Scenario 4: Synchronous/Asynchronous Replication

  1. Log in to the client server, go to the kafka_2.12-2.7.2/bin directory, and run the following scripts.

    For asynchronous replication, run the following script:

    ./kafka-producer-perf-test.sh --producer-props bootstrap.servers=192.168.0.69:9092,192.168.0.42:9092,192.168.0.66:9092 acks=1 batch.size=1024 linger.ms=0 --topic Topic-02 --num-records 4000000 --record-size 1024 --throughput 102400

    Result:

    4000000 records sent, 15245.877896 records/sec (14.89 MB/sec), 1963.88 ms avg latency, 7471.00 ms max latency, 306 ms 50th, 5854 ms 95th, 6682 ms 99th, 7439 ms 99.9th.

    Message production rate: 15,246 records/second

    For synchronous replication, run the following script:

    ./kafka-producer-perf-test.sh --producer-props bootstrap.servers=192.168.0.69:9092,192.168.0.42:9092,192.168.0.66:9092 acks=-1 batch.size=1024 linger.ms=0 --topic Topic-03 --num-records 1000000 --record-size 1024 --throughput 102400

    Result:

    1000000 records sent, 5180.783438 records/sec (5.06 MB/sec), 5692.27 ms avg latency, 10312.00 ms max latency, 5579 ms 50th, 7538 ms 95th, 9481 ms 99th, 10219 ms 99.9th.

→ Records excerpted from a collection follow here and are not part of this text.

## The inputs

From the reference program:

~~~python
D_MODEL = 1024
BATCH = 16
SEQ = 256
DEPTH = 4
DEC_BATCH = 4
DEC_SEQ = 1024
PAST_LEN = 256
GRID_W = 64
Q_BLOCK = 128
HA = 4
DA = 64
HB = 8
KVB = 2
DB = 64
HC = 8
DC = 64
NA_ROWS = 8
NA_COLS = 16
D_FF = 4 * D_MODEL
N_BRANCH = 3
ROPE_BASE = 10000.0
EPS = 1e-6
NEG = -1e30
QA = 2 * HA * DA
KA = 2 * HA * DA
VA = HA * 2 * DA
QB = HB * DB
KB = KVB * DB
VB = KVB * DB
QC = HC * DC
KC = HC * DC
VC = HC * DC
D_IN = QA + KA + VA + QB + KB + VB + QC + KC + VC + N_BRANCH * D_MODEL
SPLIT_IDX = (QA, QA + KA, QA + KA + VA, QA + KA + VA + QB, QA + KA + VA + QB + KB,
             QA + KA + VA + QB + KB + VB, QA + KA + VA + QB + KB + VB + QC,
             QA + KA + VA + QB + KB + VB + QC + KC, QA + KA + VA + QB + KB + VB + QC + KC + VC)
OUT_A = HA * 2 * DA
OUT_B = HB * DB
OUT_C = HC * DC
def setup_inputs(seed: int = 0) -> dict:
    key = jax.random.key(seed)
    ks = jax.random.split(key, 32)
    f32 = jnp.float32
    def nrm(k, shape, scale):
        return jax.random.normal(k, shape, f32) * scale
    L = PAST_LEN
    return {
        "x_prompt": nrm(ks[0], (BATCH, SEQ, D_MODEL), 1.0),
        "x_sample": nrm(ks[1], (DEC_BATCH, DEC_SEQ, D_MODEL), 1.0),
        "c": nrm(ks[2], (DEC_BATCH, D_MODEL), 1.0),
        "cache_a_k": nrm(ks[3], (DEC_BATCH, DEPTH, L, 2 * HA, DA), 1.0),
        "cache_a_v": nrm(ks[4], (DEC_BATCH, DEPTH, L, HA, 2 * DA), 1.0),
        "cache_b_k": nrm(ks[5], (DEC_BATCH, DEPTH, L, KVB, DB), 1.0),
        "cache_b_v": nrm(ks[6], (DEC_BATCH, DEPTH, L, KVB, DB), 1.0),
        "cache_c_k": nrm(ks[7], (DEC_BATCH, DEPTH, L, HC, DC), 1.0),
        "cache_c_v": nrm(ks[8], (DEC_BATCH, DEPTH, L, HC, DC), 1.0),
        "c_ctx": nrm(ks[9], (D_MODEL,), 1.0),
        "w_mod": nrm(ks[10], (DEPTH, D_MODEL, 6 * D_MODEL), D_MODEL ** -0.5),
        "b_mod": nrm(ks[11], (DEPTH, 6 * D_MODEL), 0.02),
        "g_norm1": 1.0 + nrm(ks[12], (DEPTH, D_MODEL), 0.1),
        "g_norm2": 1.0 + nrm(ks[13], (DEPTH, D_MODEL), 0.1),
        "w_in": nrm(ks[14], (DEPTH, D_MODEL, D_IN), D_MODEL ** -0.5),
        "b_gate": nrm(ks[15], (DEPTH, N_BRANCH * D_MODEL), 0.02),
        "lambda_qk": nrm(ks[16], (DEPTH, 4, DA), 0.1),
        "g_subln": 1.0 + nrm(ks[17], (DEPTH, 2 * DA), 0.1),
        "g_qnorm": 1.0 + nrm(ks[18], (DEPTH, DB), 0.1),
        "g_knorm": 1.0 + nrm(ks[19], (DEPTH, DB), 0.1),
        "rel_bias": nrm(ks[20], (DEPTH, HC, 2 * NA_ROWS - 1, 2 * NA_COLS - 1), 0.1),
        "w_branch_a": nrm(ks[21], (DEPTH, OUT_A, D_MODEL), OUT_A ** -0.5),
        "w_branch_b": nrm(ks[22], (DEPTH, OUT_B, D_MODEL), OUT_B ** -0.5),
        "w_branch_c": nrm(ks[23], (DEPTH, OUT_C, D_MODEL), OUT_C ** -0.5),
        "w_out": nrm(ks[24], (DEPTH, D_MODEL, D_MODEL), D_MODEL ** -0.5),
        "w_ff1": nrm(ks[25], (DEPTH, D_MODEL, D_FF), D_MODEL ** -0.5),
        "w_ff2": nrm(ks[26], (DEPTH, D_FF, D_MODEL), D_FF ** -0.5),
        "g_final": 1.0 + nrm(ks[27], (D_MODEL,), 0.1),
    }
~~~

    Message production rate: 5181 records/second

  2. Log in to the Kafka console and click the name of the test instance.
  3. In the navigation pane, choose Monitoring.
  4. On the Brokers tab page, view the CPU usage of the server nodes.

    Figure 19 broker-0 CPU usage (asynchronous replication)

    CPU usage: 86%

    Figure 20 broker-0 CPU usage (synchronous replication)

    CPU usage: 62%

    Figure 21 broker-1 CPU usage (asynchronous replication)

    CPU usage: 87%

    Figure 22 broker-1 CPU usage (synchronous replication)

    CPU usage: 61%

    Figure 23 broker-2 CPU usage (asynchronous replication)

    CPU usage: 87.10%

    Figure 24 broker-2 CPU usage (synchronous replication)

    CPU usage: 59.40%

Result

Table 2 Testing results

Partitions

Replicas

Synchronous Replication

batch.size

Cross-AZ Production

Message Production Rate on the Client Side (Records/Second)

CPU Usage on the Server Side (broker-0)

CPU Usage on the Server Side (broker-1)

CPU Usage on the Server Side (broker-2)

3

1

No

1 KB

No

37,697

54%

55%

51.65%

3

1

No

16 KB

No

102,399

26%

25%

36.45%

3

1

No

1 KB

Yes

15,358

28%

28%

23.35%

3

3

Yes

1 KB

No

5181

62%

61%

59.40%

3

3

No

1 KB

No

15,246

86%

87%

87.10%

Based on the test results, the following conclusions are drawn (for reference only):

  • When the batch.size of production requests is 16 times larger, the message production rate increases, and the CPU usage decreases.
  • Compared with cross-AZ production, intra-AZ production significantly increases message production rate and CPU usage.
  • When the number of replicas changes from 1 to 3, the message production rate decreases significantly, and the CPU usage increases.
  • Compared with synchronous replication, asynchronous replication increases the message production rate and the CPU usage.